Start of Listed records
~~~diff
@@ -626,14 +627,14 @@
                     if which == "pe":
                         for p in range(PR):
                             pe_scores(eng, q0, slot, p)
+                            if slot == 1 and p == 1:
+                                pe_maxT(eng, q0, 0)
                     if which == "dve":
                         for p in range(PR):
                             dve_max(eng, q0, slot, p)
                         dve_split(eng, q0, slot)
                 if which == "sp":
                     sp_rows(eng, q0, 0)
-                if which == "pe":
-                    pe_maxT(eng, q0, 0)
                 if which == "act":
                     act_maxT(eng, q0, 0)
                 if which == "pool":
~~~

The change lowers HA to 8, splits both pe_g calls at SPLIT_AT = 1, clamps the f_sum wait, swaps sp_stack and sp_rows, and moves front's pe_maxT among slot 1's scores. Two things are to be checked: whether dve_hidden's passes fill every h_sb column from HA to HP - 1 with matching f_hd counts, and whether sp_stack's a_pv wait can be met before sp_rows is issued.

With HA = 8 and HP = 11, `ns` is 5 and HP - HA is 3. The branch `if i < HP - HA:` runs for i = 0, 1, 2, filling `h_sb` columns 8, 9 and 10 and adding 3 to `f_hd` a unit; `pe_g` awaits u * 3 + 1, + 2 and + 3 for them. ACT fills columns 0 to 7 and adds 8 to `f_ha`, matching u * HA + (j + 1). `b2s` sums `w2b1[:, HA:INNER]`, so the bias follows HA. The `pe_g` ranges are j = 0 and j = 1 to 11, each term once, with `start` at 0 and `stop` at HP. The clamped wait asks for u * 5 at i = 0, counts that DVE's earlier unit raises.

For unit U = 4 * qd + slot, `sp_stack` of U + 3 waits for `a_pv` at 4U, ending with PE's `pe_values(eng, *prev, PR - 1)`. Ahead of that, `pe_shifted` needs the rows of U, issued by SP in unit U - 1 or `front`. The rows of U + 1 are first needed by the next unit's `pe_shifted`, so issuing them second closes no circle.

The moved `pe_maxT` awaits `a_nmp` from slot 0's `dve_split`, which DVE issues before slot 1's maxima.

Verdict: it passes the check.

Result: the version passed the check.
End of Listed records
Start of Listed records
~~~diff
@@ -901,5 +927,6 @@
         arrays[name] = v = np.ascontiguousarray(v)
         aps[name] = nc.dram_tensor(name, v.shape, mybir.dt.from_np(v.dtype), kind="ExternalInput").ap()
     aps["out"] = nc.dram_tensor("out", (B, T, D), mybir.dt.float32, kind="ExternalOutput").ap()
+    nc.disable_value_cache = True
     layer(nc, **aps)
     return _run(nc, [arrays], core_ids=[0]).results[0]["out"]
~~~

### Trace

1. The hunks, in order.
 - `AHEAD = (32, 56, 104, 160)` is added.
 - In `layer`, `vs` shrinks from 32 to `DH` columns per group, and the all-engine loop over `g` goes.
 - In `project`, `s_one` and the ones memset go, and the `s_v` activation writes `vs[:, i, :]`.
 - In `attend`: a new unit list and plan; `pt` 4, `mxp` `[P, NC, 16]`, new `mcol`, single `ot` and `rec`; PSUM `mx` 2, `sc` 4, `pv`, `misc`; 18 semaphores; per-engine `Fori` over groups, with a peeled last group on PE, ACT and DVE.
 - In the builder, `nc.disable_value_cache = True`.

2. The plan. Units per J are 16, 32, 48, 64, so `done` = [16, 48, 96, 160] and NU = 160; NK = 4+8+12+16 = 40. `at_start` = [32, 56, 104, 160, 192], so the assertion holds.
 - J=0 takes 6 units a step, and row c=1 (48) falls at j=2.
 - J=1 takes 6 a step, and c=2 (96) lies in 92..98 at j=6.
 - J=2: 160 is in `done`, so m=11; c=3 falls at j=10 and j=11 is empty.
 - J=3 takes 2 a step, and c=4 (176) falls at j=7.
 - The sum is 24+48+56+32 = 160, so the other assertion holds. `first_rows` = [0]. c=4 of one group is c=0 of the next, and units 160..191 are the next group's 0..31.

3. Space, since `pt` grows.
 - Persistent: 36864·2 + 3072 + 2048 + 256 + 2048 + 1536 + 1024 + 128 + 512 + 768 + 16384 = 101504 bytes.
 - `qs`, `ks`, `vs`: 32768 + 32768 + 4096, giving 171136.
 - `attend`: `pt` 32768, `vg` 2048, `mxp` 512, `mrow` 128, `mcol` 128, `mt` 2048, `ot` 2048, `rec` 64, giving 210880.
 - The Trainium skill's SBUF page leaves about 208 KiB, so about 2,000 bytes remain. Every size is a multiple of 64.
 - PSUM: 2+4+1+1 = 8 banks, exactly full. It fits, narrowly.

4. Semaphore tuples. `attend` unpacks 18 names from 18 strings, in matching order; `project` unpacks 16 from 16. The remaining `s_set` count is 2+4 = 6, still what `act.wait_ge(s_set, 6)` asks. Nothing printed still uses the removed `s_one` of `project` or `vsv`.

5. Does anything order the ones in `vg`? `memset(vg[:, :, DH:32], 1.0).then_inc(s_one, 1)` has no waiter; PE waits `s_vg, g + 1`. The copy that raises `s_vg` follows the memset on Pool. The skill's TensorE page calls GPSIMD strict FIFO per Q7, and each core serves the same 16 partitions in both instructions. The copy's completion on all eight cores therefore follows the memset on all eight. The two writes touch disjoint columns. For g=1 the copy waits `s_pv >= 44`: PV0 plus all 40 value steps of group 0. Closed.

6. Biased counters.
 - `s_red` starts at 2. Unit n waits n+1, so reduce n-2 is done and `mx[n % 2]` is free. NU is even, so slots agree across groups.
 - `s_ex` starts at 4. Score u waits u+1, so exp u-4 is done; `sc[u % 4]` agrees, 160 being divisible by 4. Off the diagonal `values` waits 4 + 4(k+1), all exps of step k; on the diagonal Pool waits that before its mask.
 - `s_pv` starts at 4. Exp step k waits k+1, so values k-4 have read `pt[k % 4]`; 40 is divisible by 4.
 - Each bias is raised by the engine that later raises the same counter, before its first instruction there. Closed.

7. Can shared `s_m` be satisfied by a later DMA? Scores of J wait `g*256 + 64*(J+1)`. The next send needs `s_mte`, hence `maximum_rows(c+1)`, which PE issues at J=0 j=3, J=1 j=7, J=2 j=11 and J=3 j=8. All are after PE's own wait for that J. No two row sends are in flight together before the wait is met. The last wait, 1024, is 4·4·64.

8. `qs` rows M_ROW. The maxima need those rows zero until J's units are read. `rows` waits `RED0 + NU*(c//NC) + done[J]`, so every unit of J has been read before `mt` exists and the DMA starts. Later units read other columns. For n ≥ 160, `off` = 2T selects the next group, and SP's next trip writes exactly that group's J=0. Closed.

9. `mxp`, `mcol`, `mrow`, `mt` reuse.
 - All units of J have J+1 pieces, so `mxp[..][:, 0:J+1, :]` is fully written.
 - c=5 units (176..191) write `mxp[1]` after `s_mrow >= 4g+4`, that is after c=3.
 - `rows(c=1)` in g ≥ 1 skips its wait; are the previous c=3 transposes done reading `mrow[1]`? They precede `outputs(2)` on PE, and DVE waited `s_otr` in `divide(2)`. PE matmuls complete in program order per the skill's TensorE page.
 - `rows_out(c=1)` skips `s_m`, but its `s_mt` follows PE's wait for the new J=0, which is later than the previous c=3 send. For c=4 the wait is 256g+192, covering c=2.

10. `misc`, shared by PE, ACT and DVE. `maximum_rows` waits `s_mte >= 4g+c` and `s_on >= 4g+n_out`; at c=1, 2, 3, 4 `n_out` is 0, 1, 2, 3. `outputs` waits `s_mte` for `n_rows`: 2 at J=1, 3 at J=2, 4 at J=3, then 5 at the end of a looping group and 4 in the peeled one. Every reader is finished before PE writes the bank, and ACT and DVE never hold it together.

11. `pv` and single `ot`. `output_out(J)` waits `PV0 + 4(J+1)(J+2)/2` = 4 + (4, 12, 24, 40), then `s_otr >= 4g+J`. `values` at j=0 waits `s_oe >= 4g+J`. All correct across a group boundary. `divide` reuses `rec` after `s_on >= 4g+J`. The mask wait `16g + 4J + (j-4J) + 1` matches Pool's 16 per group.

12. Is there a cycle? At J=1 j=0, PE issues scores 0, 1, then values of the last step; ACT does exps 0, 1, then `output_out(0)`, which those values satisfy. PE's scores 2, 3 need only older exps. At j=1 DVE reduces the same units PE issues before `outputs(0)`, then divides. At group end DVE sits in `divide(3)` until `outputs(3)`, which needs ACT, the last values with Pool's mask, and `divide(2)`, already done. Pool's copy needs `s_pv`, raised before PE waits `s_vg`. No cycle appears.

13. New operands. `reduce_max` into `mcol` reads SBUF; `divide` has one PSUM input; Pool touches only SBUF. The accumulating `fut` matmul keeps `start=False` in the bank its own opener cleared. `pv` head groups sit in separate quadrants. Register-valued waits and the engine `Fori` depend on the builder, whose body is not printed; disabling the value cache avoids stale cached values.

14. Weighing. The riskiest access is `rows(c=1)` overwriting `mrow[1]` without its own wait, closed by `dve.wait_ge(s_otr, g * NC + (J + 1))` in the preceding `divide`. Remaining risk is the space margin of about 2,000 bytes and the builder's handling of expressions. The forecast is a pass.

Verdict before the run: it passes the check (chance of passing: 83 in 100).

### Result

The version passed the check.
End of Listed records
Please give the number of lines above that contain "Verdict", without any other words.

2